My belief is that one of the key issues in this conundrum is the total cost of ownership. Computers are believed to become obsolete in 3-4 years. Which means, that from the home users point of view, the monthly outflow for a connected computer is at least Rs 1,500. This is not a small figure for most Indian families. The price point for mass market adoption is, according to me, no more than Rs 500-700 per month. Or, put another way, the upfront cost should be no more than Rs 5,000 and monthly outflow should be about Rs 250-500 per month. At those price points, it is comparable to the cost of two other networked devices the TV and the cellphone. So, why not apply the same model to the computer to drive mass market adoption?

The Rs 5,000 PC (5KPC) can do just that. It needs a network to come alive and be useful, just like the TV needs the cable network and the cellphone needs the GSM/CDMA network. So, to make the 5KPC an economic reality, it means that the service operator has a three-year revenue base of a minimum of Rs 9,000 (36 months at Rs 250 each month) to provide for the loaded thick server costs, software and wireless connectivity.

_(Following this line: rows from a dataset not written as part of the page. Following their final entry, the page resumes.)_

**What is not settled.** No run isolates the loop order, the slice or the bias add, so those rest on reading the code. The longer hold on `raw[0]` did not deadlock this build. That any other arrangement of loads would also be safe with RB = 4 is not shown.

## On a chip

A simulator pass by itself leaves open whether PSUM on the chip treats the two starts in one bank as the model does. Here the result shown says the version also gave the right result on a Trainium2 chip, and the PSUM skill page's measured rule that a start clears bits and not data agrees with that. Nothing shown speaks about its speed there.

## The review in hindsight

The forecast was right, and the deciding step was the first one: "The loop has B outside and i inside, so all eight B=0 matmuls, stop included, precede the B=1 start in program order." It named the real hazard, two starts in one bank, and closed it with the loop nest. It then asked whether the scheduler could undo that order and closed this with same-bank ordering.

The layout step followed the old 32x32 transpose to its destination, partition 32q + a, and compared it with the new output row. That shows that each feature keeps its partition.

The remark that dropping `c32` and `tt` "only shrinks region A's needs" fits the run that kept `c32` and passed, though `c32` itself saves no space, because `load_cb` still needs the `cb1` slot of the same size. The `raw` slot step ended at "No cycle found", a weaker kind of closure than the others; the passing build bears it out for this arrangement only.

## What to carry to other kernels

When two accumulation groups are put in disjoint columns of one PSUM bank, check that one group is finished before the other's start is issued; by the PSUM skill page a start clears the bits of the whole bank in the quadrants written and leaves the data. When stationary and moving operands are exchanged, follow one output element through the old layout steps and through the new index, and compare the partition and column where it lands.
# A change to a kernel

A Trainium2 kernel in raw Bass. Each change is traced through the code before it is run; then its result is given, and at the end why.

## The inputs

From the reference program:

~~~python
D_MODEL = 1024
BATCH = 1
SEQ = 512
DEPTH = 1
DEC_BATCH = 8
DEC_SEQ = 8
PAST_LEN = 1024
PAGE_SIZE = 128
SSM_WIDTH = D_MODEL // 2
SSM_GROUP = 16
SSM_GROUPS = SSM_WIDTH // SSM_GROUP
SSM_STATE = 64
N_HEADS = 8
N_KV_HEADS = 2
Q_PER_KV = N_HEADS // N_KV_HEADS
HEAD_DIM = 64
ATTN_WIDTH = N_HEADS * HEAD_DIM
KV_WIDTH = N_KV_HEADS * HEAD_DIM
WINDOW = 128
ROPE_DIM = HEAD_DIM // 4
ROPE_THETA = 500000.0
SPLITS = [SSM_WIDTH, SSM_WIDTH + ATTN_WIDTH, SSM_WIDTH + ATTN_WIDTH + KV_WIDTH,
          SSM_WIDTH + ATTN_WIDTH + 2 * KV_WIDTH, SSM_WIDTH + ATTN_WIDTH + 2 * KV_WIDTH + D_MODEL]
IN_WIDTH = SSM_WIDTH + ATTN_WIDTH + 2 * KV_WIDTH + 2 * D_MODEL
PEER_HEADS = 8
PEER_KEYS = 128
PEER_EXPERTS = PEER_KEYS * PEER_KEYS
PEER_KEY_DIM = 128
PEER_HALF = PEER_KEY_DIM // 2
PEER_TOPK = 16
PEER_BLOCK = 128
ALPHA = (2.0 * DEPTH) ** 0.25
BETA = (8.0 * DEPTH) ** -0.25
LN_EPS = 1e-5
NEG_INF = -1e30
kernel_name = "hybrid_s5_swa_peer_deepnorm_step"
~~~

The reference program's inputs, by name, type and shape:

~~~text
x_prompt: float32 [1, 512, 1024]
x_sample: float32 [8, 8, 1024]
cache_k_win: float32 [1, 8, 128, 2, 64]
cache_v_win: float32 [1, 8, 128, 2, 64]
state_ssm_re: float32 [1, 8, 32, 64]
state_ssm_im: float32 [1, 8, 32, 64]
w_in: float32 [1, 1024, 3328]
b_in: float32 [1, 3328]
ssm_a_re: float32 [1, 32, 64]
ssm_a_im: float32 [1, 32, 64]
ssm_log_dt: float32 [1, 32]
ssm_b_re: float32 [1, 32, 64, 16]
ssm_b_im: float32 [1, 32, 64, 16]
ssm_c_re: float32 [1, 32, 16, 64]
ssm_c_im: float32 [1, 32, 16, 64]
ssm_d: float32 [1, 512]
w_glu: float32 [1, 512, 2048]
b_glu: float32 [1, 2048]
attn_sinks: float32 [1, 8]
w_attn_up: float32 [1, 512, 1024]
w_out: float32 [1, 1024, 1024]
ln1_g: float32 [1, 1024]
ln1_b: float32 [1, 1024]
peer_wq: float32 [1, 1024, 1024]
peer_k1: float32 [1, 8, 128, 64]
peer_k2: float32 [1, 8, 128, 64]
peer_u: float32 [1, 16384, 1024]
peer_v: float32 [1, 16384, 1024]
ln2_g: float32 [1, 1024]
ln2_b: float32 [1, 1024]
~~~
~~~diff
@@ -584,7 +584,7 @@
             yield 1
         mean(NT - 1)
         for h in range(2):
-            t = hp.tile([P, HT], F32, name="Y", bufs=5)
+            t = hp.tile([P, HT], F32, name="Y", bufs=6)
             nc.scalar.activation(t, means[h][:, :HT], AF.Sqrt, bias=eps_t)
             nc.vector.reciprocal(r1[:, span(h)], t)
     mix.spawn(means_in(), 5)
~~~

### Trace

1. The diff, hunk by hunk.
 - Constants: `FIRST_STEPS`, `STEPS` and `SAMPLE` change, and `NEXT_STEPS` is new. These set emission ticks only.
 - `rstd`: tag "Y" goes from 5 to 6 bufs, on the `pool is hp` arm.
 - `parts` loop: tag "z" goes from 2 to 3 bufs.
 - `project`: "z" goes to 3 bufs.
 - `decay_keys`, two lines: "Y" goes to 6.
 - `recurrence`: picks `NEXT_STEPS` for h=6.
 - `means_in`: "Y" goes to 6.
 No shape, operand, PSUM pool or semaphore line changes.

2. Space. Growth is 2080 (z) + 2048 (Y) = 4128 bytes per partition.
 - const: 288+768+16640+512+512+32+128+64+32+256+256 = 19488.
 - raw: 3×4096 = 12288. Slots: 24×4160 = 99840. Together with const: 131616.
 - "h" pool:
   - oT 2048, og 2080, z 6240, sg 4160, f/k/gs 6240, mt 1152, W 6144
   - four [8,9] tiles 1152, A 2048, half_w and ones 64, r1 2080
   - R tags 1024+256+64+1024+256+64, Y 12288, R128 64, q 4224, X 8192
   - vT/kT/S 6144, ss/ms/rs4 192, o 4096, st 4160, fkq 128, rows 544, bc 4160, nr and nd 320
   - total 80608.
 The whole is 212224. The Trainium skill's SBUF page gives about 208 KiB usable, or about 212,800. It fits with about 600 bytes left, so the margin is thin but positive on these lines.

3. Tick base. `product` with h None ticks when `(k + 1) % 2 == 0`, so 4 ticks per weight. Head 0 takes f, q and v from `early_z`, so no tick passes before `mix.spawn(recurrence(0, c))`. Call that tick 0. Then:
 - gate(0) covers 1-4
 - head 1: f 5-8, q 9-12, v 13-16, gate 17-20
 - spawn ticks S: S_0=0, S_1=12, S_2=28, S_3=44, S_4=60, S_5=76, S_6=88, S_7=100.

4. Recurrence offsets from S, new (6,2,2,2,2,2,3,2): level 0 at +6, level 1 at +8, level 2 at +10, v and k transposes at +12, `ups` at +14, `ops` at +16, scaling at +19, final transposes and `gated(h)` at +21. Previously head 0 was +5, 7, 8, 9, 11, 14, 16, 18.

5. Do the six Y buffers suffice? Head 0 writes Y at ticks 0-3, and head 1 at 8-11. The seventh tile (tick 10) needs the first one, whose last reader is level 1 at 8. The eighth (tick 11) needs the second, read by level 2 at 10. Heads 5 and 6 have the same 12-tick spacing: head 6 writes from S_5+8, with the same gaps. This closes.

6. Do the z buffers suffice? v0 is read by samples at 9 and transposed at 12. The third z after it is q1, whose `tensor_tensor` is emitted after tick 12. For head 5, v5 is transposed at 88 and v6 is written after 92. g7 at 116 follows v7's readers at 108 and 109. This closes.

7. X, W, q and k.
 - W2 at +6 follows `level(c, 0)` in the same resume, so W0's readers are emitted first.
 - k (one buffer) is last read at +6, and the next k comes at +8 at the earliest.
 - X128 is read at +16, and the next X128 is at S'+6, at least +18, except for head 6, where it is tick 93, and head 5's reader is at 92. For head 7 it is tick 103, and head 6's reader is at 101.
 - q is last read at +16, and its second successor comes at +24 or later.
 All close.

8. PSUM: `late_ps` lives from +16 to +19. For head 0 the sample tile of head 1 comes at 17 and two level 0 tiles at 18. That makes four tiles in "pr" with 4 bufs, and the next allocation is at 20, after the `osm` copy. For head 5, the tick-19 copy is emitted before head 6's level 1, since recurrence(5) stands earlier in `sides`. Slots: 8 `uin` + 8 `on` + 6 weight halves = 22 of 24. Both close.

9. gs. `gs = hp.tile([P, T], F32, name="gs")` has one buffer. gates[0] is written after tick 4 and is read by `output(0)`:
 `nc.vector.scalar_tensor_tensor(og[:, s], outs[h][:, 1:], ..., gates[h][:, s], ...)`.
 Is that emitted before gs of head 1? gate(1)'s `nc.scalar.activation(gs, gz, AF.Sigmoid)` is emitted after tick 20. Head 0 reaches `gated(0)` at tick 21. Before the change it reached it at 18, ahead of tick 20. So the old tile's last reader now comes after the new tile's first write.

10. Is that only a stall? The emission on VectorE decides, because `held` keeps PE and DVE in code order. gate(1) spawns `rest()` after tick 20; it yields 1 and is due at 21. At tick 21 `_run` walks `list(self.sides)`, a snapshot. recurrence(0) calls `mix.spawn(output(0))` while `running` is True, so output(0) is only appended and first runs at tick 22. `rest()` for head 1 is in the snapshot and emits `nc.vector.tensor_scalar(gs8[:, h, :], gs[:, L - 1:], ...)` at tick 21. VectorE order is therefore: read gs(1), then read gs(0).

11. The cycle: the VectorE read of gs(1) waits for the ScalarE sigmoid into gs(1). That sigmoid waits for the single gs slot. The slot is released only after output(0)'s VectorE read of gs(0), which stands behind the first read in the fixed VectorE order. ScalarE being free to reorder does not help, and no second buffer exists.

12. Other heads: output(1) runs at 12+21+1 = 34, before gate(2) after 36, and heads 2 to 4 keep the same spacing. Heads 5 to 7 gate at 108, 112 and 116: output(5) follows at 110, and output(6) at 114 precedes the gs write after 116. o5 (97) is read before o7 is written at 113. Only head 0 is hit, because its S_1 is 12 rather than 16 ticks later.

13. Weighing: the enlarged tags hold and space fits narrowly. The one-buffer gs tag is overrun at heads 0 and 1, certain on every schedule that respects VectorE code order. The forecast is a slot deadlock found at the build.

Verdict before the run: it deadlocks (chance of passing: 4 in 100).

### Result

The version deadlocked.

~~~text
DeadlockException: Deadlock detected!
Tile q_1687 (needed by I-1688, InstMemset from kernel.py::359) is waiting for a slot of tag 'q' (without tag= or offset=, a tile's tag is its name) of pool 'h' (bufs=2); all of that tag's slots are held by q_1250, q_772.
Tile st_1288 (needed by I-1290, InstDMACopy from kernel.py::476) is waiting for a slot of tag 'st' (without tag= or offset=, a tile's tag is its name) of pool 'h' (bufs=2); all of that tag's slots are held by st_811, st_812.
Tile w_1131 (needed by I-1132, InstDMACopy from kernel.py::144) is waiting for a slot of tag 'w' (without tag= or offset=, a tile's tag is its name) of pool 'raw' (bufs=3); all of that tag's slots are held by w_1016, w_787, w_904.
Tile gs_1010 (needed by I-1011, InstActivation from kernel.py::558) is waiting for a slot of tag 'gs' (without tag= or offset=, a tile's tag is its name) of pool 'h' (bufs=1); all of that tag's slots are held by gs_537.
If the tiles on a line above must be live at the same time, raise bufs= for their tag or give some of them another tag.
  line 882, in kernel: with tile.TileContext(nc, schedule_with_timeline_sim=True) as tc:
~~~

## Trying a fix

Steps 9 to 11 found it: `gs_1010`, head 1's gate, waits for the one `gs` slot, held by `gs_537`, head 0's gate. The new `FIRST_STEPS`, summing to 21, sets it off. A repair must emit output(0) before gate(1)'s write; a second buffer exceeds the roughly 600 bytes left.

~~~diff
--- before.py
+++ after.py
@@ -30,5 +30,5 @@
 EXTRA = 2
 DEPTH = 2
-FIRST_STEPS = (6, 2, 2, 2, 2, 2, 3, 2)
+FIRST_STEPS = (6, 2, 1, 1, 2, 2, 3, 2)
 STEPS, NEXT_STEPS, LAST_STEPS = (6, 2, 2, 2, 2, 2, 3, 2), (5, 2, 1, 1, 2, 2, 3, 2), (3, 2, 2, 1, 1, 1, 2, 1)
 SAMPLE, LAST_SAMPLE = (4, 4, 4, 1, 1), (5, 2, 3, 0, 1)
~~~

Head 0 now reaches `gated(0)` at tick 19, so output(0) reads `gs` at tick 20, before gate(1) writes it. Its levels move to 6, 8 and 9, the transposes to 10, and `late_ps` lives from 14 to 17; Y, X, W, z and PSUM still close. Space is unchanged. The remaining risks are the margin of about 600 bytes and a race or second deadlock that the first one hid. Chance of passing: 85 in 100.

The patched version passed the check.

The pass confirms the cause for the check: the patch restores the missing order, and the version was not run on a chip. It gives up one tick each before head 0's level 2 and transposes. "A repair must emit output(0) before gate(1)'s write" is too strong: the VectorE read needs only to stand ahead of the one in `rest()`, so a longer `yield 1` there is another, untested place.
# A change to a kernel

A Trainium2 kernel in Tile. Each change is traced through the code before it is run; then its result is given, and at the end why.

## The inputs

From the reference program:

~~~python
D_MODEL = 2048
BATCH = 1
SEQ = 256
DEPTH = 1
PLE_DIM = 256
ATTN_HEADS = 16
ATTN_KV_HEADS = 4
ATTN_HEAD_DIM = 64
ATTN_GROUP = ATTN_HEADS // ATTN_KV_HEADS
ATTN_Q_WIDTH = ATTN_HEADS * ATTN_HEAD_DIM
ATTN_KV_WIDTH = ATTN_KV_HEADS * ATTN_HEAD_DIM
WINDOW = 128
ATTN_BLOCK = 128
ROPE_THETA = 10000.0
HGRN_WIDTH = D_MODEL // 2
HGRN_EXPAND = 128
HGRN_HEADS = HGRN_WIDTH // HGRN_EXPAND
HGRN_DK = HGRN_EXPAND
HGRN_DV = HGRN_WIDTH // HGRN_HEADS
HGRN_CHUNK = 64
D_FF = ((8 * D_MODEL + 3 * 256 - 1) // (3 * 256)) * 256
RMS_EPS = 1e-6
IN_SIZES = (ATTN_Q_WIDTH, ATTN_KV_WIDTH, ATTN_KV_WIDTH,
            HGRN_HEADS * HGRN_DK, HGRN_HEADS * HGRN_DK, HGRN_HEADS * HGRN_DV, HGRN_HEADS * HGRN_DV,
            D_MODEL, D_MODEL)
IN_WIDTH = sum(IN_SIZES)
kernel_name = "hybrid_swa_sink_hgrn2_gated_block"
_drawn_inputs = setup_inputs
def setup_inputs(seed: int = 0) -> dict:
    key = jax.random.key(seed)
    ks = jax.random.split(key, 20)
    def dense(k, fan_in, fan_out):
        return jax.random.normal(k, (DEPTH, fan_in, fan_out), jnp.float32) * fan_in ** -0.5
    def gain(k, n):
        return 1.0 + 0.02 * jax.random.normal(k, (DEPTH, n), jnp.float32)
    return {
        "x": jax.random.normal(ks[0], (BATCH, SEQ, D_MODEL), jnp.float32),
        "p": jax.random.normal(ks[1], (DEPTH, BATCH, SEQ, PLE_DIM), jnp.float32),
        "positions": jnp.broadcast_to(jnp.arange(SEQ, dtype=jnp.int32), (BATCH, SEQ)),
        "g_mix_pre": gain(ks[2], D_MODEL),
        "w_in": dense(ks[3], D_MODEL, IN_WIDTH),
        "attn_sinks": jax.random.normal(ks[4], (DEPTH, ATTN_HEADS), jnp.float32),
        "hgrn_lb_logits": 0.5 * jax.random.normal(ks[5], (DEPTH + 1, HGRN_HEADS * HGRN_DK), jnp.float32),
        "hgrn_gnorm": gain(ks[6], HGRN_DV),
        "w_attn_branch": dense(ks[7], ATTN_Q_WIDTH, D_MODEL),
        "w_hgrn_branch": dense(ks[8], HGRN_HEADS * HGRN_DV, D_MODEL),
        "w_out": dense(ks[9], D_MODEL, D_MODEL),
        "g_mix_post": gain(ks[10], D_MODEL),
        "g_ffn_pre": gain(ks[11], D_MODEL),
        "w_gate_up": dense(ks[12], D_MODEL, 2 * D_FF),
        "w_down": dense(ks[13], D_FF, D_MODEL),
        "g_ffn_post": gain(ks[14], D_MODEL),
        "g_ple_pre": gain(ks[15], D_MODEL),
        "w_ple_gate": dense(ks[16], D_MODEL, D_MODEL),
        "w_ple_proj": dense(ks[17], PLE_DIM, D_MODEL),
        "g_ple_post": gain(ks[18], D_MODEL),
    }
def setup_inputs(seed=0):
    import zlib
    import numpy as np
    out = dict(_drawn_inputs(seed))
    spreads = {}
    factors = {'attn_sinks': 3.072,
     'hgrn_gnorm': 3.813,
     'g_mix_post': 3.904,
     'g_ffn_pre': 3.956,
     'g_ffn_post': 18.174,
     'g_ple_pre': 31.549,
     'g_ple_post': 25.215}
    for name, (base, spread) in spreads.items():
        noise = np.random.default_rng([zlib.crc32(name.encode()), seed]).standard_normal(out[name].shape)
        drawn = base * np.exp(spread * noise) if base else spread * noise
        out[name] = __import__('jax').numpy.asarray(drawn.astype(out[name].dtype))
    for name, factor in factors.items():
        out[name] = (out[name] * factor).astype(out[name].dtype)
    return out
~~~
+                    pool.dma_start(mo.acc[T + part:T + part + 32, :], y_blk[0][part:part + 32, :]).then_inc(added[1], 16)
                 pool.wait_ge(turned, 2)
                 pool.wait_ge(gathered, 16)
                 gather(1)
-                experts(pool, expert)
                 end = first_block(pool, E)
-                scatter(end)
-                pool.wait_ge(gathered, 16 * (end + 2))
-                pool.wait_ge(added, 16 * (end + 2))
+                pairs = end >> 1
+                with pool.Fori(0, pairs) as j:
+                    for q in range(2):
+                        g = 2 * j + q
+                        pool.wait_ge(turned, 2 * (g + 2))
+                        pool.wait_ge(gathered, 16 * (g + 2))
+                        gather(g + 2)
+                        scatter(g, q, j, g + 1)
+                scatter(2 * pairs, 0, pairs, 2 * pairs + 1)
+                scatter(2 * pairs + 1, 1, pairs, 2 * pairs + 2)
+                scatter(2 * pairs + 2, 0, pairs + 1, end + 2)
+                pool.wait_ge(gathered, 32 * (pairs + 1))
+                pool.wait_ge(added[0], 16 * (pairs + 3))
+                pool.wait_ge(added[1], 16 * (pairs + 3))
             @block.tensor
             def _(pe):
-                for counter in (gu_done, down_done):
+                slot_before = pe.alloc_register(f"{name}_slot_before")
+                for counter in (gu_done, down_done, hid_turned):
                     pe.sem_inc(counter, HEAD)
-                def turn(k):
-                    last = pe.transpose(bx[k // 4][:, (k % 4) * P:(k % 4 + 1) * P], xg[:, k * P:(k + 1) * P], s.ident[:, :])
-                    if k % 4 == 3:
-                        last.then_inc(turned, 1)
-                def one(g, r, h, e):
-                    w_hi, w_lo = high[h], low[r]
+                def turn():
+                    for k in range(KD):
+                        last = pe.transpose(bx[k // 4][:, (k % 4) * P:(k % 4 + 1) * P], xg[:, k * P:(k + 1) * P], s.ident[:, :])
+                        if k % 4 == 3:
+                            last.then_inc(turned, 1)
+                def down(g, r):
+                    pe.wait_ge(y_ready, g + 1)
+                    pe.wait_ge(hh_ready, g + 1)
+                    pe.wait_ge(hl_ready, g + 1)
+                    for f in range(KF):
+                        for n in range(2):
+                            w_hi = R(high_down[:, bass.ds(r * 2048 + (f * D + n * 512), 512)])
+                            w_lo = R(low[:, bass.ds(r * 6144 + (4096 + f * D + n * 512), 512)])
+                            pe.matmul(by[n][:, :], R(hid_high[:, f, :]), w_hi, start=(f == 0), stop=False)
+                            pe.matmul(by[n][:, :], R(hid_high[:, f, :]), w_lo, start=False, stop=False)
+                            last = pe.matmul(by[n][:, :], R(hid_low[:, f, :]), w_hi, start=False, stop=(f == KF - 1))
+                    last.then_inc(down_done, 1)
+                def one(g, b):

The thick server loading is about Rs 2,000 per 5KPC in enterprises this will probably be the same homes, since even though usage is not that high, it is likely to be bursty, especially early in morning and late evenings.

Wireless connectivity using WiFi can probably be provided for Rs 3,000 (cost of equipment cards and access point) since there are no spectrum costs. These costs will probably halve in the next year. That leaves a budget of Rs 4,000 for software and operations. Considering that all the software used is going to be open-source and based on Linux, it should be possible to put a solution together within these limits.

What this does not take account is the upside. And that is where the 5KPC scores. The 5KPC desktop can be remotely controlled by the operator, who can now sell icon space to banks and other service companies for a small fee per user. Everytime the home user starts the 5KPC, these icons (and therefore the brands) will be visible. It is akin to how cellphone companies can provide links to value-added services which are one-click away on the cellphone.

In addition, as desktops proliferate at home, it now becomes possible for the nighbourhood stores to set up relationships with consumers in the neighbourhood through RSS (Rich Site Summary) feeds which provide information on whats new. RSS feeds are based on XML and can be automatically picked up by special programs (RSS Aggregators and News Readers), based on the users subscriptions.

For years, people have talked of interactive TV with set-top boxes. That hasnt happened. The computer is the ideal interactive device. In effect, the 5KPC will create a whole new ecosystem of interactive services targeted at home users. The 5KPC is what can make the vision of a connected computer accessible to every family a reality.